ARM-based Windows 8 systems won't run Windows 7 apps

Microsoft will not port legacy x86 Windows 7 applications to Windows 8 ARM devices

Microsoft will not port Windows 7 software to Windows 8 systems that run on ARM hardware.

Microsoft announced in January this year that Windows 8 will run on ARM processors, which currently power the vast majority of mobile phones, including Apple's iPad and mobile devices that run Google's Android operating system.

"We have a giant install base of x86 software, and that's a massive asset for the partnership between Intel and Microsoft, but it's not an asset we're going to port to ARM," said Microsoft president of the Windows and Windows Live division, Steven Sinofsky, speaking at the Microsoft BUILD conference taking place in Anaheim, California.

"Here's the reason," he said. "Those applications don't take advantage of all the things that make ARM a fairly neat offering right now."

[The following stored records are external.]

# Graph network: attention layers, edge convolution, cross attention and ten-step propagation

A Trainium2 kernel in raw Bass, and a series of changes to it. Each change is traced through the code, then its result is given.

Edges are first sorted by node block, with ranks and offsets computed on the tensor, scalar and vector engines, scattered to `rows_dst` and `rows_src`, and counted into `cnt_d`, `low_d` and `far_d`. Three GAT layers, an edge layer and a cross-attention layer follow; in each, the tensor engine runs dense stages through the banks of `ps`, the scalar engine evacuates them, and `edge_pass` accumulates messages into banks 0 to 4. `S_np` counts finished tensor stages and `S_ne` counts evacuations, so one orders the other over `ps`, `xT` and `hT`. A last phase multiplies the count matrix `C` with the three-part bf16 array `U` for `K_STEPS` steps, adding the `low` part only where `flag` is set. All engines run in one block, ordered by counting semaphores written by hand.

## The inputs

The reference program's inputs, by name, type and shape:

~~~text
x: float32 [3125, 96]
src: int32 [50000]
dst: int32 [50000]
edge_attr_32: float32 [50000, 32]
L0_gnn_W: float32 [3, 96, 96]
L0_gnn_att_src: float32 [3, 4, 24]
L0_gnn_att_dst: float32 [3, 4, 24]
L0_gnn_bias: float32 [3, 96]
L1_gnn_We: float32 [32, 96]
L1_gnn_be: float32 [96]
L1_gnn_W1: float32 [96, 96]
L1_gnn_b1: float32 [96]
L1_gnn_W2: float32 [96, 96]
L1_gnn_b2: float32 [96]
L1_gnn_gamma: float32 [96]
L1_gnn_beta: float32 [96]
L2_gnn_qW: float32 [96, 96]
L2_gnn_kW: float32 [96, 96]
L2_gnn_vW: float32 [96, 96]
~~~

Sinofsky took the example of power management and said that Win 32 apps don't take advantage of the power management used in ARM chips.

"Unless we can deliver the value proposition of that [ARM] hardware, there's no reason to port the software," said Sinofsky.

Users buying an ARM-based Windows 8 system who try to install their old Windows 7 applications will fail.

Asked how Microsoft would stop this scenario, Sinofsky said it would use "all our considerable communications resources to stop that happening".